Nie twierdzę, że RODO nie jest ważne. Jest bardzo ważne. Co więcej, w moim przekonaniu jest to naprawdę pasjonujący akt prawny. Nie twierdzę, że aktualna sytuacja społeczna zwalnia z jego stosowania. Żadną miarą. Co najwyżej wymaga dojrzałej interpretacji.
Twierdzę jednak, że sytuacja sprowadziła nas mocno na ziemię w tym sensie, że lepiej dostrzegliśmy proporcję między ochroną autonomii informacyjnej a innymi wartościami. Twierdzę, że nigdy wcześniej nie było w Polsce tak silnie widoczne, że gospodarka przynależy do sfery publicznej nawet wtedy, gdy majątek przedsiębiorstwa jest prywatny.

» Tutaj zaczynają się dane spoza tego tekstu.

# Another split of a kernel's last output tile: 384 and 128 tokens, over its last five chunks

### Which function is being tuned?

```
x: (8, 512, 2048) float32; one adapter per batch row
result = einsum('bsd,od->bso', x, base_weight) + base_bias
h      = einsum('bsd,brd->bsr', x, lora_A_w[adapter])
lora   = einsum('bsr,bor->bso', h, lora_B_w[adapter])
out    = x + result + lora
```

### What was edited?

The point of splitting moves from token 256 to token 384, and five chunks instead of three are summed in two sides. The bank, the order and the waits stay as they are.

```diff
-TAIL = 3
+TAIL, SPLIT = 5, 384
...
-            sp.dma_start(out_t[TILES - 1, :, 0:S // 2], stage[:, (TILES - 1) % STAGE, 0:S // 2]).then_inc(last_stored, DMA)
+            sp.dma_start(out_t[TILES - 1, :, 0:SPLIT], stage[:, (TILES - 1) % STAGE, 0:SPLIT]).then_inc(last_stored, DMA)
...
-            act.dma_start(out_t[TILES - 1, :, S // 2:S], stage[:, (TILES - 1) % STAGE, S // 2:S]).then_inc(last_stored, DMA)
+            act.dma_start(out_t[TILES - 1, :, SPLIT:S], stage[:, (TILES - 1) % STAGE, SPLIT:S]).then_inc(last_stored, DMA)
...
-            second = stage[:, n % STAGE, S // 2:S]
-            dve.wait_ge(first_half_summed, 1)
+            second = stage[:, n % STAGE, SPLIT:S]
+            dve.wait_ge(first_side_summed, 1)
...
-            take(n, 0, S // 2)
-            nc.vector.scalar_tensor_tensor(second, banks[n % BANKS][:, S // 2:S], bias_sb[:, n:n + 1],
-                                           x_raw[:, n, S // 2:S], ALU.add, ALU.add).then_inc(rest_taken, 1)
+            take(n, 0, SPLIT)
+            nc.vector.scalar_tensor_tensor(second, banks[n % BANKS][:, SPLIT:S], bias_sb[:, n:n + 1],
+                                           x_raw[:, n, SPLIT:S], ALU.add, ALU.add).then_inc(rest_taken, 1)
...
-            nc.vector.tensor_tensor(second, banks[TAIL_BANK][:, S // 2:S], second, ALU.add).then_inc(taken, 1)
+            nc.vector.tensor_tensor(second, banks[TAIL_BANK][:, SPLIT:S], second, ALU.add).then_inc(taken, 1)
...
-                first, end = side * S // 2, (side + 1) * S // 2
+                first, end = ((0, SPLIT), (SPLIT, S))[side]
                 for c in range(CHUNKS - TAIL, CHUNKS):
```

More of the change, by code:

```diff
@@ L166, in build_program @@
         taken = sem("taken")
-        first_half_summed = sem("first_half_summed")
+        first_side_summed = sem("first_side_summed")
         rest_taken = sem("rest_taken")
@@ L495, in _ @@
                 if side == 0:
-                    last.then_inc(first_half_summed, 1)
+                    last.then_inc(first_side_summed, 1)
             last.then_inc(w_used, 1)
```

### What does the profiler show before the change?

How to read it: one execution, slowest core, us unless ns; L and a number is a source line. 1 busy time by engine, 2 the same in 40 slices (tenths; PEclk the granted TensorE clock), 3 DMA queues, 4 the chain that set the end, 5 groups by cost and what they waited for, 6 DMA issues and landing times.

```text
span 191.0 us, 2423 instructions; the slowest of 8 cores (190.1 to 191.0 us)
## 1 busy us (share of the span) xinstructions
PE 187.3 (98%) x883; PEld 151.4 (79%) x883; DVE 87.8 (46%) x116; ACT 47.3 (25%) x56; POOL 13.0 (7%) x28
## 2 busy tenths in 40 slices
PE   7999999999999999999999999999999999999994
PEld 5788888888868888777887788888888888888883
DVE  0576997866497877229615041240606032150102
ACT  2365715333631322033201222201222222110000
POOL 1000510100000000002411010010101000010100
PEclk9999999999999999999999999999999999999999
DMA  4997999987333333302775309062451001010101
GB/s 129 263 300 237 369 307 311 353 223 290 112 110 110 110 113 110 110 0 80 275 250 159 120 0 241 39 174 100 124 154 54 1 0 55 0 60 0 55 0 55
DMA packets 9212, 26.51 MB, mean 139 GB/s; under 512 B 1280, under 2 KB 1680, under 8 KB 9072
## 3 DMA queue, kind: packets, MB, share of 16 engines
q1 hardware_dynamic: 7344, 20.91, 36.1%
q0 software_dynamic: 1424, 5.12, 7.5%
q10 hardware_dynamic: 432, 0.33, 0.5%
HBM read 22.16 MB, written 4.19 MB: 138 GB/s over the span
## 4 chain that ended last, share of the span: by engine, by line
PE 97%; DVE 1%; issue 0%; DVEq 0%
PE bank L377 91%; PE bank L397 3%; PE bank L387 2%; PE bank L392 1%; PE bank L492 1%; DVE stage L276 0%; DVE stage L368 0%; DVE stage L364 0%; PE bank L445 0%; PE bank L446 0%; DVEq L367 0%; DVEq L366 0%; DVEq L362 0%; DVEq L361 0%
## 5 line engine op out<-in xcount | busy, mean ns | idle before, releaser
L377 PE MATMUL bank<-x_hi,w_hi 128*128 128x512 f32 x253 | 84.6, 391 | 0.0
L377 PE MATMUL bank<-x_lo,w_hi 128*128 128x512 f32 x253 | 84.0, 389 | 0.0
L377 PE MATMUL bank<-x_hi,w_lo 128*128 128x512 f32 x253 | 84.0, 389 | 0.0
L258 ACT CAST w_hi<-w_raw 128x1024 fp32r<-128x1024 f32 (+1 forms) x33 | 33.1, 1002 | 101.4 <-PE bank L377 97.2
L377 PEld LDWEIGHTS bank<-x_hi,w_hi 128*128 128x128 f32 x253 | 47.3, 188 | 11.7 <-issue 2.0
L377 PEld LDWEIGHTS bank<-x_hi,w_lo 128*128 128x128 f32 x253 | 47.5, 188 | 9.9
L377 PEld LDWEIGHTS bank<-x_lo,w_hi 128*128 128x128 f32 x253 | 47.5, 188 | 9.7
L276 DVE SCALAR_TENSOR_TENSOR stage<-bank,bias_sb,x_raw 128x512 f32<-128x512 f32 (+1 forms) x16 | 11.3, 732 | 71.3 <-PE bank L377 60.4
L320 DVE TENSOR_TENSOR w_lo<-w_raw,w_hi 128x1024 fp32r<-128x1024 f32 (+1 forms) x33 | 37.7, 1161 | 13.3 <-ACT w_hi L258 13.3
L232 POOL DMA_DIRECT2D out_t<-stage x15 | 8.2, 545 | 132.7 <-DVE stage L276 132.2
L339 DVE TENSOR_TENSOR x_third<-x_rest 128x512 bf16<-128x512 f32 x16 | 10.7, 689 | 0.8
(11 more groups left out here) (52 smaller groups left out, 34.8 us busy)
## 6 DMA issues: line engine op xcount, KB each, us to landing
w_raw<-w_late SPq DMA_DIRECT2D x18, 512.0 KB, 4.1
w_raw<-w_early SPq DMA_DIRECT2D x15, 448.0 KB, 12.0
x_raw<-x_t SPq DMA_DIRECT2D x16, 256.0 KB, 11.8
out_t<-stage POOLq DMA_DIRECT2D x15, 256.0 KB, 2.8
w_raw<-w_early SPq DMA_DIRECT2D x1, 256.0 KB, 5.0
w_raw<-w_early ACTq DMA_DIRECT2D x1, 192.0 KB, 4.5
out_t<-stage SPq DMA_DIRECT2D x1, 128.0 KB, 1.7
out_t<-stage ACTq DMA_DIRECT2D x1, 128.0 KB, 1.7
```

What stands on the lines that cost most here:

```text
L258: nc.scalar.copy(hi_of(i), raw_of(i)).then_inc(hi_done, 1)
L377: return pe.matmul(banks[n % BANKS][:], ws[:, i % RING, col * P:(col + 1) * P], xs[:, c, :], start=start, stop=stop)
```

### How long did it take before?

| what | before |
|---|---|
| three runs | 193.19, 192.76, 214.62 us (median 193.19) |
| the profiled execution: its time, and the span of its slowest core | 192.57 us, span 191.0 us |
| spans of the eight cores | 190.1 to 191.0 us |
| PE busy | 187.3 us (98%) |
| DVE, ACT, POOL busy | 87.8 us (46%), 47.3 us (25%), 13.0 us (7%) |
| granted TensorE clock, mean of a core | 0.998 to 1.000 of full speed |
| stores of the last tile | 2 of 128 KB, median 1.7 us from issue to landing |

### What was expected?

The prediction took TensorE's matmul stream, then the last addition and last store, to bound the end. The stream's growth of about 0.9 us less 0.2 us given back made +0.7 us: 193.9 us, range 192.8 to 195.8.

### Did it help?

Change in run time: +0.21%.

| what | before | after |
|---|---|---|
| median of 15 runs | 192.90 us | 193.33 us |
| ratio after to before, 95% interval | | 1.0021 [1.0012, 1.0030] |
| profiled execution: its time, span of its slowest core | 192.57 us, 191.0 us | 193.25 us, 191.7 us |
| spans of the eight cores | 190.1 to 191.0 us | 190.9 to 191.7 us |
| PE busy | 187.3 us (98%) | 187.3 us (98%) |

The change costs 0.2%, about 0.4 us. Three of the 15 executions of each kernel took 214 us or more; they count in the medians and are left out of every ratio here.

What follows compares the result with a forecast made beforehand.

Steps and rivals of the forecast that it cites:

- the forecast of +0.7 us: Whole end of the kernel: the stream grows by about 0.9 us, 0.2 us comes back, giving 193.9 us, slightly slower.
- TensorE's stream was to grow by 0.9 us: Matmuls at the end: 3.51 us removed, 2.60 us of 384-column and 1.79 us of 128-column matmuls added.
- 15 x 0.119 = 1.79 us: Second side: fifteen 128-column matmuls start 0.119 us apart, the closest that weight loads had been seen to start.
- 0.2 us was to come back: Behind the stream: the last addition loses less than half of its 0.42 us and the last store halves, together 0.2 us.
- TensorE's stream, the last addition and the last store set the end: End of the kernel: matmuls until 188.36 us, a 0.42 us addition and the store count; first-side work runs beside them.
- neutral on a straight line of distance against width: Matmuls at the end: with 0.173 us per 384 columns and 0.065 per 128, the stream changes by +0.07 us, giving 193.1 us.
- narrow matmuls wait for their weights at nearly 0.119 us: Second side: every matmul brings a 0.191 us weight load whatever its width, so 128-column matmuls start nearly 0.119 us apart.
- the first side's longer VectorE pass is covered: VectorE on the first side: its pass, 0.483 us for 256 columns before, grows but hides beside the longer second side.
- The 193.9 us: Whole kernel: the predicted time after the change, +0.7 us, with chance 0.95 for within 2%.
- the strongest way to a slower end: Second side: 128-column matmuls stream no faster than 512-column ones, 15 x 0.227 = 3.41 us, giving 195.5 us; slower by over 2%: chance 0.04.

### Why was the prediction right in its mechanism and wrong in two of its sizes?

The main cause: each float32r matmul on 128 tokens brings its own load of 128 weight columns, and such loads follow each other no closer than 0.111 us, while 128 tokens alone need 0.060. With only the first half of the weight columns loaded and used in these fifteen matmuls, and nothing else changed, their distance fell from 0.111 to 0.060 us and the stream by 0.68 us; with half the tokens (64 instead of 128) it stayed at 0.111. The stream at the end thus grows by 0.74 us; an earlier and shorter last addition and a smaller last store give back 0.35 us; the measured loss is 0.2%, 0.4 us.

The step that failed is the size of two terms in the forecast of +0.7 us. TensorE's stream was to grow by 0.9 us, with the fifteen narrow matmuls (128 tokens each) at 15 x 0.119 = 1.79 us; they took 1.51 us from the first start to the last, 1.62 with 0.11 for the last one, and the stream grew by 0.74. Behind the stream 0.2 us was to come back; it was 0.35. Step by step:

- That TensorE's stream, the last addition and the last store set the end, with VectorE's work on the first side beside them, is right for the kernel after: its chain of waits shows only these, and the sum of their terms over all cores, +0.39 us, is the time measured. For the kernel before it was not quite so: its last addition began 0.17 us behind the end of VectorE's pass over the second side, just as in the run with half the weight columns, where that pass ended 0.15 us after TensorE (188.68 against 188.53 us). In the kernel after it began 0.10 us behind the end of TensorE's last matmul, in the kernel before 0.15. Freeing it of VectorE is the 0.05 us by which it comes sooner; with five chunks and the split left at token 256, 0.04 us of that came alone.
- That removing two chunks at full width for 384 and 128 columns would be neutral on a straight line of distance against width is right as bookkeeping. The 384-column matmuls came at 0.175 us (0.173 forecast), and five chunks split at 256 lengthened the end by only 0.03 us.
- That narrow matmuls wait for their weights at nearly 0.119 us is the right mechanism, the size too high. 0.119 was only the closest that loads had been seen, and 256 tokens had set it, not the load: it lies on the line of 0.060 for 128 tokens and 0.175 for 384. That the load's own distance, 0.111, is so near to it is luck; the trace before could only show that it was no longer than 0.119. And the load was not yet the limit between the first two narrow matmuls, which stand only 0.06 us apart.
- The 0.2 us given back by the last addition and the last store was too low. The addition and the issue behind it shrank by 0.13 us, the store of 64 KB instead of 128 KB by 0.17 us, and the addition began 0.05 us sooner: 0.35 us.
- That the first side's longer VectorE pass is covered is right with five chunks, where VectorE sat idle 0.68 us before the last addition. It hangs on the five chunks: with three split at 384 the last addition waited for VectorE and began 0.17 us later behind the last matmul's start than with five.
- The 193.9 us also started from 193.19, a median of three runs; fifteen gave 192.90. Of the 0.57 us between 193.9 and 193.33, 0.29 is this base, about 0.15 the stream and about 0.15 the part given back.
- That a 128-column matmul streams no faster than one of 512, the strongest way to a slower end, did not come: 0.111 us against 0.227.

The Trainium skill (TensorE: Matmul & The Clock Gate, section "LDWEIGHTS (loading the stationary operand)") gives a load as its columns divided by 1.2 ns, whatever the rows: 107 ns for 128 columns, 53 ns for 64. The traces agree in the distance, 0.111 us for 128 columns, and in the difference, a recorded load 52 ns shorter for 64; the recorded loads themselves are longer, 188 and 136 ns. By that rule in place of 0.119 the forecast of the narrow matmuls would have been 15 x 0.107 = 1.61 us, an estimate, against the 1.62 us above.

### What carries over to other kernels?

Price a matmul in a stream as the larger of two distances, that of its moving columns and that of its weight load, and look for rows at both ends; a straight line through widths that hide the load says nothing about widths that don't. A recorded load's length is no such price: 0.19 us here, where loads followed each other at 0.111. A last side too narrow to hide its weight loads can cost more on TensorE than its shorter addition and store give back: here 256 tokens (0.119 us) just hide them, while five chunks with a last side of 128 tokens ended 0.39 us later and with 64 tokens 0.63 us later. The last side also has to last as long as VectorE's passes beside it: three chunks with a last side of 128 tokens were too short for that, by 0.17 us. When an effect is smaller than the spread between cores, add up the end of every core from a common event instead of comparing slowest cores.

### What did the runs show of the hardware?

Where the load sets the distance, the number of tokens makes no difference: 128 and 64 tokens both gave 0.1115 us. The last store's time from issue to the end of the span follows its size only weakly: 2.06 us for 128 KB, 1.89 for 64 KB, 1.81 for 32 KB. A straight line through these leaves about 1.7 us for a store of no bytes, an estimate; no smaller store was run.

Wielu z nas zapewne po raz pierwszy dowiedziało się, że jest coś takiego jak infrastruktura krytyczna, w przypadku której pracodawca prywatny może skoszarować pracowników po to, aby wykonać zadania publiczne. Nauczani przez lata, że prawo pracy jest postacią cywilnego prawa kontraktowego, czyli dotyczącego relacji dwóch równorzędnych podmiotów, musimy mieć z tym problem.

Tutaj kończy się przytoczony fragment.